Se ele vivesse no Brasil, nos EUA ou na Espanha, provavelmente não estaria tão próximo do poder." É notável que em entrevistas, quando fala de sua carreira, Maradona se refira a si mesmo na terceira pessoa. Mas quando relata de seus problemas com as drogas, fala de si próprio. Quevedo diz que existem dois Maradonas, um "positivo" e outro "negativo".

"Há o ídolo, o jogador que mais alegrias nos deu. E há o do excesso, que se droga, que é arrogante, que come demais, que opina sobre tudo." O sociólogo diz que esse Maradona falastrão cansa os argentinos. "Há o desejo de que viva, mas também há o desejo de que se cale, de que amadureça e que deixe de ser o centro de tantas polêmicas. Tudo o que ele faz se transforma num novelão." No entanto, ele acha difícil que isso aconteça. "A Argentina está cheia de história de gente que foi à África e que, não sabendo como se comunicar, disse a palavra 'Maradona!', e então se abriram todas as portas. Existe a mitologia de que o mundo se rende a ele." Quevedo diz que há um pacto de amor incondicional entre o torcedor argentino e ele, que cumpriu o sonho de ser campeão mundial, de vencer a Inglaterra depois da Guerra das Malvinas, de fazer o gol mais bonito de todas as Copas. Nem as atitudes mais destemperadas de Maradona, como atirar contra repórteres que se aglomeravam na frente de sua casa, em 94, foram suficientes para ofuscar seu brilhantismo.

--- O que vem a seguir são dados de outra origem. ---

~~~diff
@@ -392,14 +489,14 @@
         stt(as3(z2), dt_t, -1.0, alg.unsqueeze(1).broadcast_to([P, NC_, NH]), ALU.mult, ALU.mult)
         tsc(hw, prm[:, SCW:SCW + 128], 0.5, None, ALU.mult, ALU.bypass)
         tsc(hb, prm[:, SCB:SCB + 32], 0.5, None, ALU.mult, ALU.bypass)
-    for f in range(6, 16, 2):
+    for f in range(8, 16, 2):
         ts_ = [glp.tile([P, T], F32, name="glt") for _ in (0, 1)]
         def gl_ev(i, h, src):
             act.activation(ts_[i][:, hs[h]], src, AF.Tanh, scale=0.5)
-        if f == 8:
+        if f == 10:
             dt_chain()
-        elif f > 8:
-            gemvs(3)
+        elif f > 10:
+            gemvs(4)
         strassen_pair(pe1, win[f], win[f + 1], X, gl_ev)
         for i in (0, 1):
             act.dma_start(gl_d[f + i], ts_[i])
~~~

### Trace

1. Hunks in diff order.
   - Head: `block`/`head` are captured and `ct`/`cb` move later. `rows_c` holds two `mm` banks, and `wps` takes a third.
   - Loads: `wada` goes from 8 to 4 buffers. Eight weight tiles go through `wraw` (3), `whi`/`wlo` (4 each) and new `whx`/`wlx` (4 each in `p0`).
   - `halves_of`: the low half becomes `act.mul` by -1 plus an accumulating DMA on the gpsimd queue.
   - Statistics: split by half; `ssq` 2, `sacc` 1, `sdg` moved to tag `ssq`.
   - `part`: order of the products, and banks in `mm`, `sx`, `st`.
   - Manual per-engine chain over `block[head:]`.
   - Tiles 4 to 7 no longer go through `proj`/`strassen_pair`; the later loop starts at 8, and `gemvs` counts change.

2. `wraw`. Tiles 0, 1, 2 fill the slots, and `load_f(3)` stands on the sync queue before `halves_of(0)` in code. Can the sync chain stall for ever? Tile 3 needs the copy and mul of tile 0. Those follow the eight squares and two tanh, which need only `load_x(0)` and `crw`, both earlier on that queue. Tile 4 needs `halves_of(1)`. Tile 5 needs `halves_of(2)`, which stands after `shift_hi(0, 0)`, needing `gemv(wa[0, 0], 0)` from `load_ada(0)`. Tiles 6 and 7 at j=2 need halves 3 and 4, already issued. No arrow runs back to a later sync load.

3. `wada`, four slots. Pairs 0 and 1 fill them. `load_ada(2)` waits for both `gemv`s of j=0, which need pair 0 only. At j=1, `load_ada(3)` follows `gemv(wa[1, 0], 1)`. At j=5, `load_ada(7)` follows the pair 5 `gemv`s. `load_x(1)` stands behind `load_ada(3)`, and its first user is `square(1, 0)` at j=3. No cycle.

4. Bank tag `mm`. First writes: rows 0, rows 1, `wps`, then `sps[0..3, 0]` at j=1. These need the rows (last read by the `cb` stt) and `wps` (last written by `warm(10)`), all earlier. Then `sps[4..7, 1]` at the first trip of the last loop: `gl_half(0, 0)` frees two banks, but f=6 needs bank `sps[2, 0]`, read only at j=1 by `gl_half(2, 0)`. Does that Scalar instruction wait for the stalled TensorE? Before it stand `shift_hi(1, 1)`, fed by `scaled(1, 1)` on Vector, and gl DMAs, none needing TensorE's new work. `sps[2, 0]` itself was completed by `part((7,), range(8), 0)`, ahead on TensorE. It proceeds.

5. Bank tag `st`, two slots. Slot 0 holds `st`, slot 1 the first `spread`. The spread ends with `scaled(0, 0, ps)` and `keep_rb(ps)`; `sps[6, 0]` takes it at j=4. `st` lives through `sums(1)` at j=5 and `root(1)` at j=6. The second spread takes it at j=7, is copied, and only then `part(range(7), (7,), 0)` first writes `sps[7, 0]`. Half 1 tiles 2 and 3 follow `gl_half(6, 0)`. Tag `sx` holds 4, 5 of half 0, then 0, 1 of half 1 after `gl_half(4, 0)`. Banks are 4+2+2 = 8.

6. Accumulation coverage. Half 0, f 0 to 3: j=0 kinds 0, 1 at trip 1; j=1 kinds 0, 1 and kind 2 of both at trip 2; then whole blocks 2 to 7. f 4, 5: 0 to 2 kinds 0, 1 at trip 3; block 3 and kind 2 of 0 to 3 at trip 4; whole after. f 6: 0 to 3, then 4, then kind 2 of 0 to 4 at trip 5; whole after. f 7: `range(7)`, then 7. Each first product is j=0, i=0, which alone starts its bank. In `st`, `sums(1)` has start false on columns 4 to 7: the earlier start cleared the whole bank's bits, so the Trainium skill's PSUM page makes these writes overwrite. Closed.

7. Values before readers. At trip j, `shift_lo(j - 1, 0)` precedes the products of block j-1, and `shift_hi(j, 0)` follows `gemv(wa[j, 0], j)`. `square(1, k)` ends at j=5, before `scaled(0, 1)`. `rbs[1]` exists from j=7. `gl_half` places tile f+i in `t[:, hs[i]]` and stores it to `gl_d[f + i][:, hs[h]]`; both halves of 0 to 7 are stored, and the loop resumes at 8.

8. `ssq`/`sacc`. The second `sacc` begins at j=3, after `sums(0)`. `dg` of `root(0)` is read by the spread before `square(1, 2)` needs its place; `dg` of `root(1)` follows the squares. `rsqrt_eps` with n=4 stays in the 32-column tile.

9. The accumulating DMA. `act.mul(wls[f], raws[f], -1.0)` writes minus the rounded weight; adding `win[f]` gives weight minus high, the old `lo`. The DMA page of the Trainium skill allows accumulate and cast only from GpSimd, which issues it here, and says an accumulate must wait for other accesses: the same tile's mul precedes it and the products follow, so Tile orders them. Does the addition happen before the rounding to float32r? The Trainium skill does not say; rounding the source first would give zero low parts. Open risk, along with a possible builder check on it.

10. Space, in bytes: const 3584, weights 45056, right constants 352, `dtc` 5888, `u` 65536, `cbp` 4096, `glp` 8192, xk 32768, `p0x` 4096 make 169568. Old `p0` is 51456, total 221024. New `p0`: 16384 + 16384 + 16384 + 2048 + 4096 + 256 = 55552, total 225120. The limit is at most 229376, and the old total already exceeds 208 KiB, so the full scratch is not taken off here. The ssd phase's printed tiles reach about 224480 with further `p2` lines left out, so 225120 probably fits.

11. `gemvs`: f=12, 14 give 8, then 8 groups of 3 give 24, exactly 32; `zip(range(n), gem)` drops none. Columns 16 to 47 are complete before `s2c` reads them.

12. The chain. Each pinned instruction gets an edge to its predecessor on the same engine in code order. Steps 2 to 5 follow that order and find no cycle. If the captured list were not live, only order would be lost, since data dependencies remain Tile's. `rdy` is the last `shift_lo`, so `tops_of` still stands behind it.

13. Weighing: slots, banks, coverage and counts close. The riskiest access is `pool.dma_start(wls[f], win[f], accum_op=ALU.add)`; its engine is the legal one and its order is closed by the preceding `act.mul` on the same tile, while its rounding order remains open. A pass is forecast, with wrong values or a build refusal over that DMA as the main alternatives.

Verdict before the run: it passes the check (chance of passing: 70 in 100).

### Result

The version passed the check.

O sociólogo afirma que mesmo na hipótese de que o Maradona "negativo" cresça-- se ele continuar vivendo imprudentemente--, a única coisa que não diminuirá é o amor das torcidas de futebol pelo homem que mais alegrias deu à Argentina. Assim como se dizia de Evita, segundo Urribarri, "ele é eterno na alma de seu povo". Ou ainda, segundo o próprio Maradona, "la pelota no se mancha" (a bola não ficará manchada).